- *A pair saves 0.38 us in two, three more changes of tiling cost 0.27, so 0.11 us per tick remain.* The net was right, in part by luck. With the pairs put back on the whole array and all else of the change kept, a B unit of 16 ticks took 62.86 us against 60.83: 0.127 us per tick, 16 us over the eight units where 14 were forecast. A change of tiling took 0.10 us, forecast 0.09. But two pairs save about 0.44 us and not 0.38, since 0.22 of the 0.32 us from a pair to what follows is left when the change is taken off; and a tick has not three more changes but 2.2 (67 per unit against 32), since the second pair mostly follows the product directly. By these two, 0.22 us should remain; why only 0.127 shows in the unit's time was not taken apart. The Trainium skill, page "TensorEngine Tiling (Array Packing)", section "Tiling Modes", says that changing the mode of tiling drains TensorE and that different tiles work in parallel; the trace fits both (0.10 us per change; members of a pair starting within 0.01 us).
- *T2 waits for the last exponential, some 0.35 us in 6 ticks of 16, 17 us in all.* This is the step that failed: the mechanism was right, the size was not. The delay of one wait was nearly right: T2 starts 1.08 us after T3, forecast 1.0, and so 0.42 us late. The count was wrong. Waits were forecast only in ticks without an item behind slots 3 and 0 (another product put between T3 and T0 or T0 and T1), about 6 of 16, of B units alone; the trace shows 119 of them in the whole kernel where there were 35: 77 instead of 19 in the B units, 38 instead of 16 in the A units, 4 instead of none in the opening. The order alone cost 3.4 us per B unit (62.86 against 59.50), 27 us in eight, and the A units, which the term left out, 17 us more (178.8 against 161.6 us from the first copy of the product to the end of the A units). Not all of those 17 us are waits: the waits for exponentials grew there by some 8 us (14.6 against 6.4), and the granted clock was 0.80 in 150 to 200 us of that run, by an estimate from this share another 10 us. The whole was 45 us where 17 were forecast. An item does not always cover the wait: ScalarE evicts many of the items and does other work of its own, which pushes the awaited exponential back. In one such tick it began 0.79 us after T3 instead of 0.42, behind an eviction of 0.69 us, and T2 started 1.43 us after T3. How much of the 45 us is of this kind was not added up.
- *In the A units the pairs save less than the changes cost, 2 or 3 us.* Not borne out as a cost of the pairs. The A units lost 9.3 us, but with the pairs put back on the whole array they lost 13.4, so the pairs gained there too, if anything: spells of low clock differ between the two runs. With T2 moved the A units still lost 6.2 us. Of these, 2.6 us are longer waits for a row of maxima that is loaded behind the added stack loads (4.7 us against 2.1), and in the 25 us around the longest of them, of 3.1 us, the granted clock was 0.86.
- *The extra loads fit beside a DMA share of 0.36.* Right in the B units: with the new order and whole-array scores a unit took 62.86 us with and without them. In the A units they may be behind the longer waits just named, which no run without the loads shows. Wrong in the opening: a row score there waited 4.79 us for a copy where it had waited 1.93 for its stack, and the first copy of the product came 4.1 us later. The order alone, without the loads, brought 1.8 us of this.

--- AIM OF THE EXERCISE ---
Transcribe the listing. Every line must match exactly.

--- TASK OUTPUT ---
- *A pair saves 0.38 us in two, three more changes of tiling cost 0.27, so 0.11 us per tick remain.* The net was right, in part by luck. With the pairs put back on the whole array and all else of the change kept, a B unit of 16 ticks took 62.86 us against 60.83: 0.127 us per tick, 16 us over the eight units where 14 were forecast. A change of tiling took 0.10 us, forecast 0.09. But two pairs save about 0.44 us and not 0.38, since 0.22 of the 0.32 us from a pair to what follows is left when the change is taken off; and a tick has not three more changes but 2.2 (67 per unit against 32), since the second pair mostly follows the product directly. By these two, 0.22 us should remain; why only 0.127 shows in the unit's time was not taken apart. The Trainium skill, page "TensorEngine Tiling (Array Packing)", section "Tiling Modes", says that changing the mode of tiling drains TensorE and that different tiles work in parallel; the trace fits both (0.10 us per change; members of a pair starting within 0.01 us).
- *T2 waits for the last exponential, some 0.35 us in 6 ticks of 16, 17 us in all.* This is the step that failed: the mechanism was right, the size was not. The delay of one wait was nearly right: T2 starts 1.08 us after T3, forecast 1.0, and so 0.42 us late. The count was wrong. Waits were forecast only in ticks without an item behind slots 3 and 0 (another product put between T3 and T0 or T0 and T1), about 6 of 16, of B units alone; the trace shows 119 of them in the whole kernel where there were 35: 77 instead of 19 in the B units, 38 instead of 16 in the A units, 4 instead of none in the opening. The order alone cost 3.4 us per B unit (62.86 against 59.50), 27 us in eight, and the A units, which the term left out, 17 us more (178.8 against 161.6 us from the first copy of the product to the end of the A units). Not all of those 17 us are waits: the waits for exponentials grew there by some 8 us (14.6 against 6.4), and the granted clock was 0.80 in 150 to 200 us of that run, by an estimate from this share another 10 us. The whole was 45 us where 17 were forecast. An item does not always cover the wait: ScalarE evicts many of the items and does other work of its own, which pushes the awaited exponential back. In one such tick it began 0.79 us after T3 instead of 0.42, behind an eviction of 0.69 us, and T2 started 1.43 us after T3. How much of the 45 us is of this kind was not added up.
- *In the A units the pairs save less than the changes cost, 2 or 3 us.* Not borne out as a cost of the pairs. The A units lost 9.3 us, but with the pairs put back on the whole array they lost 13.4, so the pairs gained there too, if anything: spells of low clock differ between the two runs. With T2 moved the A units still lost 6.2 us. Of these, 2.6 us are longer waits for a row of maxima that is loaded behind the added stack loads (4.7 us against 2.1), and in the 25 us around the longest of them, of 3.1 us, the granted clock was 0.86.
- *The extra loads fit beside a DMA share of 0.36.* Right in the B units: with the new order and whole-array scores a unit took 62.86 us with and without them. In the A units they may be behind the longer waits just named, which no run without the loads shows. Wrong in the opening: a row score there waited 4.79 us for a copy where it had waited 1.93 for its stack, and the first copy of the product came 4.1 us later. The order alone, without the loads, brought 1.8 us of this.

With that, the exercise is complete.